Once farms better understand their current state and individualized climate-smart recommendations, farmers can consider number of promising solutions to further reduce their environmental footprint and even diversify revenue streams, beyond milk. While many solutions already exist, operationalizing these pathways is still a work in progress, but could eventually help create greater value and environmental progress for dairy farm families, communities and consumers. Key opportunity areas include:

Energy efficiency interventions can create fast impact on a dairy farm with improvements such as enhanced insulation, fuel-efficient farm equipment, smart refrigerators, irrigation pumps and more.

Anerobic digestion is the process by which organic materials such as cow manure or food waste are broken down, converted to biogas and eventually used for electricity, heat, compressed natural gas and even vehicle fuel. Over 350 dairies are building or running digester systems in the U.S., 90 percent of which are for renewable natural gas.
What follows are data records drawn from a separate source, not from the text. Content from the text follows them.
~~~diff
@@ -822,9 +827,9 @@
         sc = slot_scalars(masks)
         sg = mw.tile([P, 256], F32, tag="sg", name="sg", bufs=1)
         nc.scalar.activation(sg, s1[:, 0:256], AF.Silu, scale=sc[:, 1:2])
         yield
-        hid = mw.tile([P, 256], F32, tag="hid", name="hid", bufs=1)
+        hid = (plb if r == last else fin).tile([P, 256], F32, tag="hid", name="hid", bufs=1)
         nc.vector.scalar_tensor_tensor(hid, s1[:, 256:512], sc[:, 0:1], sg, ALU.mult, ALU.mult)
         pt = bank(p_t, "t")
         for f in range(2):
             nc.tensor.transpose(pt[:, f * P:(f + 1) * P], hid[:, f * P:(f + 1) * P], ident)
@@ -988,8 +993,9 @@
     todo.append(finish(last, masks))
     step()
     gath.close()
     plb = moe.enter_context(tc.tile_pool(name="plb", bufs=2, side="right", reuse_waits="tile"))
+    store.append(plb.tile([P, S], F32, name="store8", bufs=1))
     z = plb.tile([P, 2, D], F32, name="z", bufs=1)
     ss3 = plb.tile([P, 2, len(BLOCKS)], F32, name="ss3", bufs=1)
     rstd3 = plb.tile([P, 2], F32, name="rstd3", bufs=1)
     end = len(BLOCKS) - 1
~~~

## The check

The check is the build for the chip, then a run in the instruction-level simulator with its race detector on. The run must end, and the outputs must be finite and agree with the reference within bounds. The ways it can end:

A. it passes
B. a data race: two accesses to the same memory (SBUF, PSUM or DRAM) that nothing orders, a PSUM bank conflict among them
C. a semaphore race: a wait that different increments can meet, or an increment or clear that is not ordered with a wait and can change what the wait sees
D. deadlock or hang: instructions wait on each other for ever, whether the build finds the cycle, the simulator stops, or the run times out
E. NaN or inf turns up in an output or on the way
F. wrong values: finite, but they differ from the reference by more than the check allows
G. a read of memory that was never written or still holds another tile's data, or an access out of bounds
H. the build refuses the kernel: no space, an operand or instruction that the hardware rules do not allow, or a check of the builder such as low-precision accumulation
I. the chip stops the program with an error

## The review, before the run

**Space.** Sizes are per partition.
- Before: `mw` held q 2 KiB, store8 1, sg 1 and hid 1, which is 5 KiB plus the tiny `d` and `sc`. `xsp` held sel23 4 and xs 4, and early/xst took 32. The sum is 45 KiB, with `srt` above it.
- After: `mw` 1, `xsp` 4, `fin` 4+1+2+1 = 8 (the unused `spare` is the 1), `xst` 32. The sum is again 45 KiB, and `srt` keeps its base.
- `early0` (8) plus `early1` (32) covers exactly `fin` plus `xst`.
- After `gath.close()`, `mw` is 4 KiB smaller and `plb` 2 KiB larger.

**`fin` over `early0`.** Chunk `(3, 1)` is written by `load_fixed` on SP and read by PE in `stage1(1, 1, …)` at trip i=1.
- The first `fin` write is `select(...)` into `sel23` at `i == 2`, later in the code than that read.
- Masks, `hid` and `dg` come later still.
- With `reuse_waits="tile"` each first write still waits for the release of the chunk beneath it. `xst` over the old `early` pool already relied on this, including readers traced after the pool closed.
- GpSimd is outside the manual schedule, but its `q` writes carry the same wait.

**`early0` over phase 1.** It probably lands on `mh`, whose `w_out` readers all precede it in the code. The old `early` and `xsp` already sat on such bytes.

Industry partnerships are helping to build a more sustainable supply chain. More and more, companies are setting aggressive carbon reduction goals to green their portfolios. With much of the U.S. dairy supply chain’s carbon footprint traced back to the farm, dairy farms are well positioned to deliver impactful results against Scope 3 emissions given investment and support from dairy companies.
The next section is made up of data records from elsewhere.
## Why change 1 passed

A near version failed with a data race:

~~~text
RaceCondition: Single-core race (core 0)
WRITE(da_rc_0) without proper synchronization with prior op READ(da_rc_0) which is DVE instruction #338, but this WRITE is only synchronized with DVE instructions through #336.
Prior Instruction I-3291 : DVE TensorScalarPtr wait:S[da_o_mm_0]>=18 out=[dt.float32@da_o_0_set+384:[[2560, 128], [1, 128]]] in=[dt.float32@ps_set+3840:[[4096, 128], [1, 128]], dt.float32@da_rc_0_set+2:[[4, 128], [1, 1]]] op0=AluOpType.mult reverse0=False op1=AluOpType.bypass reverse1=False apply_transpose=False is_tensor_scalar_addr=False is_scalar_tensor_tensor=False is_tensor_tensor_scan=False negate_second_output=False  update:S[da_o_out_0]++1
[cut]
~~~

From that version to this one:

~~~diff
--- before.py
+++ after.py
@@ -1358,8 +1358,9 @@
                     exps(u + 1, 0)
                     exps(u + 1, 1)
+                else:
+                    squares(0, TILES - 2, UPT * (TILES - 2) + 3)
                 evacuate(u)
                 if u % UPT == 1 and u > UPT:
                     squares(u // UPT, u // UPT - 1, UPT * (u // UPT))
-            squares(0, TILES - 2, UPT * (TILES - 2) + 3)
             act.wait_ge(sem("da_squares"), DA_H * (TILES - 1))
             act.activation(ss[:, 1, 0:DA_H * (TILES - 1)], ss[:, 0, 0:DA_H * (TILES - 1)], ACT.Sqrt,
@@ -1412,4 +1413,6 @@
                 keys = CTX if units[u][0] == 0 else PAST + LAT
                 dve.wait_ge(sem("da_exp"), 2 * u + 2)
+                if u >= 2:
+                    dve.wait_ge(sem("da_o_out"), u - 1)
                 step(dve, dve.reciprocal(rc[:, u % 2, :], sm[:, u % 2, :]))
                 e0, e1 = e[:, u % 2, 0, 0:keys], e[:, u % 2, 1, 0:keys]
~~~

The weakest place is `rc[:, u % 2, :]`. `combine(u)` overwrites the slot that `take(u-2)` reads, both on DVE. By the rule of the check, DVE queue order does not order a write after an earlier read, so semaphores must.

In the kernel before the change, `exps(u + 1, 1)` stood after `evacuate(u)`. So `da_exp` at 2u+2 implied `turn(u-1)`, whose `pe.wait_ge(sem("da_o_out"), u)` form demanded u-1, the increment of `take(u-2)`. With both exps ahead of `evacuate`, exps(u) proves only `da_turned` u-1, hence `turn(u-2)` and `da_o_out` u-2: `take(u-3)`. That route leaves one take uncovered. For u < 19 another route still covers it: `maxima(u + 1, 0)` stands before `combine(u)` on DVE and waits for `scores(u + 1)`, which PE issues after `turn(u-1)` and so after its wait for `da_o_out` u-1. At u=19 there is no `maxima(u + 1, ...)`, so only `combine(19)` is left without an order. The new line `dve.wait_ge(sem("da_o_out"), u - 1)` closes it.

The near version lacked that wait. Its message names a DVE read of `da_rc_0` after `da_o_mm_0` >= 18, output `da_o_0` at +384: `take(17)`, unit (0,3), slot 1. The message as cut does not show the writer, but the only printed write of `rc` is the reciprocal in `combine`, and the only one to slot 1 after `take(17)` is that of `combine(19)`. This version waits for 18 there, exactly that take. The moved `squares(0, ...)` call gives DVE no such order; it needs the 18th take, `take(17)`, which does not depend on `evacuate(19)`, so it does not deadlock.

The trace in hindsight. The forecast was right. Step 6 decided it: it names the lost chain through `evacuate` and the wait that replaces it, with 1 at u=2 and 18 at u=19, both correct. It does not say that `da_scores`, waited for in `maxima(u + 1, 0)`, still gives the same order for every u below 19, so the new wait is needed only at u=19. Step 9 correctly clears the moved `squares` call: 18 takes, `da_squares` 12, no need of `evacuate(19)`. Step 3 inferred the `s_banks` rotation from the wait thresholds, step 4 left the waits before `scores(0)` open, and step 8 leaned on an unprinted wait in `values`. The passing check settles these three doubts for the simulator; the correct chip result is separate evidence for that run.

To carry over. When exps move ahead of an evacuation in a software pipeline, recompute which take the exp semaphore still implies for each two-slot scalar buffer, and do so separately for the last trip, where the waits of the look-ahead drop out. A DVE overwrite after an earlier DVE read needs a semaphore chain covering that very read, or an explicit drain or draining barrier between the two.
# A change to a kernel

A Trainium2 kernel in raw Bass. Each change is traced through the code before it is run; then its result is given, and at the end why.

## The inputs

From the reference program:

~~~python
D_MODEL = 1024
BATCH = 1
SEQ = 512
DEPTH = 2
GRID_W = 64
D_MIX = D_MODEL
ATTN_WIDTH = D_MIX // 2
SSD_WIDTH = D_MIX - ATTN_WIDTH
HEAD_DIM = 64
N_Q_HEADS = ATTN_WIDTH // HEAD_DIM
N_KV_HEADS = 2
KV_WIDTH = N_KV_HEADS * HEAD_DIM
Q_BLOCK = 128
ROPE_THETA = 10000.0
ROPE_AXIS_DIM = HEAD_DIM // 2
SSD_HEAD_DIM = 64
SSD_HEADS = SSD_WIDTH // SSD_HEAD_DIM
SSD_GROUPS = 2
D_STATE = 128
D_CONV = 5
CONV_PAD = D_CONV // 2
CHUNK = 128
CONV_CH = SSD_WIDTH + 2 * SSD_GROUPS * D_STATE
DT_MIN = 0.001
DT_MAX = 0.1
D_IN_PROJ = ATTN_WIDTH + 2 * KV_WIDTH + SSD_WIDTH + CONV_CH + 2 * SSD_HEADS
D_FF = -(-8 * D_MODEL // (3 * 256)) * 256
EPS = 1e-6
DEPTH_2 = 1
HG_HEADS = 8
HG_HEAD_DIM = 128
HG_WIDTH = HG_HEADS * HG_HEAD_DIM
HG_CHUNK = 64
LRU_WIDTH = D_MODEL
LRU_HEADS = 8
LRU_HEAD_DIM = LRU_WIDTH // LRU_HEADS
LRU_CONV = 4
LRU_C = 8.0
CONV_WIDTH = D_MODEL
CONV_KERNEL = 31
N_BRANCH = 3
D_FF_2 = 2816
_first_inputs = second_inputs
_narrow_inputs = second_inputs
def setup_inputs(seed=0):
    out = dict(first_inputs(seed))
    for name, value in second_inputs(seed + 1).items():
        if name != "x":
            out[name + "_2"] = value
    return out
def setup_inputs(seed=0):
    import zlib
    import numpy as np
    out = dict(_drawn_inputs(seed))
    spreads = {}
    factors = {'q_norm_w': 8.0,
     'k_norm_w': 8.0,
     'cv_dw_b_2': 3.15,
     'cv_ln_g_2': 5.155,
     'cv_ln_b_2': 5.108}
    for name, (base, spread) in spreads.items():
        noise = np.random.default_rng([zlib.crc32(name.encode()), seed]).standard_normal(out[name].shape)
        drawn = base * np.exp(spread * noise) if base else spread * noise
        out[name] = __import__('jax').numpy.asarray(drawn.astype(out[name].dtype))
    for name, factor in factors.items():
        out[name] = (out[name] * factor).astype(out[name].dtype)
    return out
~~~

Ecosystem services markets monetize ecosystem benefits such as reduced carbon emissions. The exponential growth that carbons markets have experienced has resulted in a complex market that is extraordinarily difficult for the average farmer to navigate. Ensuring that dairy farmers have access to these markets and are treated fairly when they choose to participate is critical.

California’s low-carbon fuel standard (CA-LCFS) is the largest carbon credit market and among the most effective programs for reducing methane emissions in the state. It created a market for the transportation industry to replace conventional fossil fuels like gasoline and diesel with renewable natural gas, saving carbon emissions from the tailpipe and methane emissions at the dairy. If other states across the country created similar incentives, we could see dramatic GHG reductions from the transportation and dairy industries.

The U.S. Environmental Protection Agency (EPA) is activating an electrical pathway within the Renewable Fuel Standard program that could be a game-changer for dairy farms. It would enable renewable electricity from dairies to fuel electric vehicles, thus creating an additional program to incentivize dairy farms to build digesters that reduce methane emissions from the dairy farm while also reducing the GHG footprint for transportation.

Work is underway to help the industry realize its enormous potential in reducing emissions, safeguarding natural resources and becoming an environmental solution. The challenge now is finding a scalable, economically viable way to execute on the immense promise these new technologies and practices bring.